Project description:We discovered a transient adhesion property in poly(ethylene glycol) dimethacrylate (PEG-DMA) hydrogels and employed it to develop a novel "stem cell bandage" model of cellular delivery. First, we cultured human mesenchymal stromal cells (MSCs) on the surface of PEG-DMA hydrogels with high amounts of arginine-glycine-aspartic acid (RGD) adhesive peptides (RGD++) or without RGD (RGD-). On day 1, MSCs underwent an initial adhesion to RGD- hydrogels that was not significantly different over 13 days (n = 6).

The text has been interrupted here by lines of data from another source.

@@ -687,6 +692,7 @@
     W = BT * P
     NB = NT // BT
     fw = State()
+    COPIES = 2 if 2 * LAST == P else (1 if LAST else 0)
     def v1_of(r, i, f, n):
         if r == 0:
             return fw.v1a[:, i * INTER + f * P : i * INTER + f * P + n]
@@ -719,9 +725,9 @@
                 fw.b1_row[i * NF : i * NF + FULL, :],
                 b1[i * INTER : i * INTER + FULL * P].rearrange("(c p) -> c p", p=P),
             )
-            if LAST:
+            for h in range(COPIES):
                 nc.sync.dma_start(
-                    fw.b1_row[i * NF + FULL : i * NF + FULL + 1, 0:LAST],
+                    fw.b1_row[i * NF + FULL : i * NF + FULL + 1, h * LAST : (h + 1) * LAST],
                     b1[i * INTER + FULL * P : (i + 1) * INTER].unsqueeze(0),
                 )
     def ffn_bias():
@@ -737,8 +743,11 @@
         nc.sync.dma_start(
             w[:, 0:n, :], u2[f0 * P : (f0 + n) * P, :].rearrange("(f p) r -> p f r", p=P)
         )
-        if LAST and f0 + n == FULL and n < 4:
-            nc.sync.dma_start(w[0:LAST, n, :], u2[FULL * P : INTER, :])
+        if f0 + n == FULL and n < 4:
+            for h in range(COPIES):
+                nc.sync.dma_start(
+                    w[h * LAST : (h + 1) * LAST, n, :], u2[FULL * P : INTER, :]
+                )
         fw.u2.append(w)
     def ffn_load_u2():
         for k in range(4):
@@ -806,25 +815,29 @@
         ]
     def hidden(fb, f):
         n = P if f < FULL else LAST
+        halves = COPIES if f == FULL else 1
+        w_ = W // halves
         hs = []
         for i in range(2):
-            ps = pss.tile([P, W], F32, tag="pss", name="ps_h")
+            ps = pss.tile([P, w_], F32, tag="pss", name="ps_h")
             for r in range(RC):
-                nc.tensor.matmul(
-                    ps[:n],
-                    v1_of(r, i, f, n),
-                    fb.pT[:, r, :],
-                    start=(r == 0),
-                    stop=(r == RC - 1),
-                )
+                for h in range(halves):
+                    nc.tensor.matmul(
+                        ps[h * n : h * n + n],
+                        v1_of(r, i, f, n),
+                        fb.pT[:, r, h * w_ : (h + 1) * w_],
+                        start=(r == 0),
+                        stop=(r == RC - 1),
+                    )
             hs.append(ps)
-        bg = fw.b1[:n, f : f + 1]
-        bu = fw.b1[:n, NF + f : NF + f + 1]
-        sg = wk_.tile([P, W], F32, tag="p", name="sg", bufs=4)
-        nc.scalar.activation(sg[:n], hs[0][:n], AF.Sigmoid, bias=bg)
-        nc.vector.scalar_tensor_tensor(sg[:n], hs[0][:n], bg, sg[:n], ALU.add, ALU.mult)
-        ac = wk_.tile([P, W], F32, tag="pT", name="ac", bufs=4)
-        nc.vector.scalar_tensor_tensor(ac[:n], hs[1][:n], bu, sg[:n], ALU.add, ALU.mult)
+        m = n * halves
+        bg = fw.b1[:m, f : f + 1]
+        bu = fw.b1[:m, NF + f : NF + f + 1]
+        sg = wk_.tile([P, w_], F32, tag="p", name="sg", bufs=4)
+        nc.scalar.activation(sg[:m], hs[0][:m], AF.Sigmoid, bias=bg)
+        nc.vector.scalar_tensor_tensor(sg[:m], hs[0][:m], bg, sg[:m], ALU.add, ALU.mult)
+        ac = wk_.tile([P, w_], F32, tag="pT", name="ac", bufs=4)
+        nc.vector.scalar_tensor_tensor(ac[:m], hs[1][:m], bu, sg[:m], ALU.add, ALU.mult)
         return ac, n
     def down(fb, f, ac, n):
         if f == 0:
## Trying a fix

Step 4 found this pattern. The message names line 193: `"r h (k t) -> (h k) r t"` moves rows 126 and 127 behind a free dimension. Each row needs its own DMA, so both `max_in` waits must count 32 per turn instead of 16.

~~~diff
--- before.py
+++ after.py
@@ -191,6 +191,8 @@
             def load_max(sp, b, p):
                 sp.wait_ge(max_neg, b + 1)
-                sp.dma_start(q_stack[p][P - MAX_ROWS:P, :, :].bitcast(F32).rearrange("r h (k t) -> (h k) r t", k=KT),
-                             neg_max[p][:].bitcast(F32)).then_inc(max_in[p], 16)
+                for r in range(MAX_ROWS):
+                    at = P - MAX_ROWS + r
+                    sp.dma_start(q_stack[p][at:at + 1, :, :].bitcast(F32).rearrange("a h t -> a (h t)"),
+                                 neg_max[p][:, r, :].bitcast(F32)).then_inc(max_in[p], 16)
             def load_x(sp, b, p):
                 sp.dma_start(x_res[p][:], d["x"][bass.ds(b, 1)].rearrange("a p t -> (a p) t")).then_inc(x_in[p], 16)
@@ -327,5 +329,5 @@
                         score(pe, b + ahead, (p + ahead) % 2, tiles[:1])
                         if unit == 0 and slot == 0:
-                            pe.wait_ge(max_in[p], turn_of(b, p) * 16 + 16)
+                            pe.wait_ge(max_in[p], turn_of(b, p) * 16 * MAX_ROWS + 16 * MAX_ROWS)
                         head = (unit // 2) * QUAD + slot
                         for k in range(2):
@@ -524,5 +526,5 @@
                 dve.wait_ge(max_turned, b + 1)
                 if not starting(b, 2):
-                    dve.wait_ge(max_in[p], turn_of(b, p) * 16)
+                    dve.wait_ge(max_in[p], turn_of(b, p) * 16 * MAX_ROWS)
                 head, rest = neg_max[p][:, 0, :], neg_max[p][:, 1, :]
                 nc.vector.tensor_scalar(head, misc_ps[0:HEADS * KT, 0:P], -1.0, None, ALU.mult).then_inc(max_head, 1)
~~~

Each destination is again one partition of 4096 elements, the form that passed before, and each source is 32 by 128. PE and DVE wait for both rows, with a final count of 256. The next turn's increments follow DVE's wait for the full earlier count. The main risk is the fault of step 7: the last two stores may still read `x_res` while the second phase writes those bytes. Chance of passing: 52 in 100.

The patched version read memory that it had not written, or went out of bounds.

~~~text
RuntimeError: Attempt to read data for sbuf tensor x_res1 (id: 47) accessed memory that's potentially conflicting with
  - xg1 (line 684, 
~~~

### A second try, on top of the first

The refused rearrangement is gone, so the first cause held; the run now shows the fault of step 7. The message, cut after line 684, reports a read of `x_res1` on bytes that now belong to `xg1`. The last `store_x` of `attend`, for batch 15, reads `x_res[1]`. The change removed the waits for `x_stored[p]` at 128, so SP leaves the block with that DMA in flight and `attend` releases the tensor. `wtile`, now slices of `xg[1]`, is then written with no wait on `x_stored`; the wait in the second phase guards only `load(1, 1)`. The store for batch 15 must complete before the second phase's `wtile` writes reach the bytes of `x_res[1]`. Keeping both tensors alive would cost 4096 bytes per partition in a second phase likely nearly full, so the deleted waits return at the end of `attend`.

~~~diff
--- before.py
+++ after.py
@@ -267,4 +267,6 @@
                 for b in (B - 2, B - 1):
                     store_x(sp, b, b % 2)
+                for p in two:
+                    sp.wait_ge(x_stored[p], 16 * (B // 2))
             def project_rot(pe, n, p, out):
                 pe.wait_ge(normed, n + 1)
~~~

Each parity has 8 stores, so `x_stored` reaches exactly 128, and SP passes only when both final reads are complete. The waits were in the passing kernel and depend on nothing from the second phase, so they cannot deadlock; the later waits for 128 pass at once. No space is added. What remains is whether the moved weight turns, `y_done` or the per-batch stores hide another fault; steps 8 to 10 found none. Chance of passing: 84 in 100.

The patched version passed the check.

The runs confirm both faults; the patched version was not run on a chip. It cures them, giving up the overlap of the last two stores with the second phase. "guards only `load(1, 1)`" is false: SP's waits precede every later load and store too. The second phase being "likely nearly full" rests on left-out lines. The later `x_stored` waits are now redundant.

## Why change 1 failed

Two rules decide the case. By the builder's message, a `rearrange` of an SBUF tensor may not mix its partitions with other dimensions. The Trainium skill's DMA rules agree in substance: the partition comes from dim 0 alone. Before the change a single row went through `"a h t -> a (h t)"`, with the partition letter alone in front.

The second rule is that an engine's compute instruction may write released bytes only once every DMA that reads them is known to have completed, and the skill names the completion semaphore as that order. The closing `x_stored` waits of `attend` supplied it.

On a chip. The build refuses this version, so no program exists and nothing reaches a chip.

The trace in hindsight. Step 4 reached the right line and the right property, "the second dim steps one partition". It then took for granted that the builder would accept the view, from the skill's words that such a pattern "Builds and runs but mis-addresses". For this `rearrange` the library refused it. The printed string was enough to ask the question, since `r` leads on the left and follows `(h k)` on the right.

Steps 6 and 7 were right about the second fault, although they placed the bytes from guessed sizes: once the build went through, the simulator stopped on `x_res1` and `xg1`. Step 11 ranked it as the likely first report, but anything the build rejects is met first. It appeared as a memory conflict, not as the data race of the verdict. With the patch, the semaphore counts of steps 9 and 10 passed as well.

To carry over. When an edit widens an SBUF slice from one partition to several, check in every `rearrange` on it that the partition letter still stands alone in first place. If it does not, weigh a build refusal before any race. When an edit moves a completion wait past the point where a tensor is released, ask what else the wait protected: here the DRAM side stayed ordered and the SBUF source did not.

In addition, cells appeared to be well spread by day 3. Significantly fewer cells were present on RGD- hydrogels on day 15 compared to day 9, suggesting that RGD- hydrogels allow for an initial cellular adhesion that is stable for multiple days, but transient over longer periods with a decrease by day 15. This initial adhesion is especially surprising considering that PEG-DMA does not contain any biological adhesion motifs and is almost chemically identical to poly(ethylene glycol) diacrylate (PEG-DA), which has been shown to be non-adhesive without RGD. We hypothesized that MSCs could be cultured on RGD- PEG-DMA hydrogels and then applied to a wound site to deliver cells in a novel approach that we refer to as a "stem cell bandage". RGD- donor hydrogels were successfully able to deliver MSCs to PEG-DMA acceptor hydrogels with high RGD content (RGD++) or low amounts of RGD (RGD+). Our novel "bandage" approach promoted cell delivery to these model surfaces while preventing cells from diffusing away. This stem cell delivery strategy may provide advantages over more common stem cell delivery approaches such as direct injections or encapsulation and thus may be valuable as an alternative tissue engineering approach.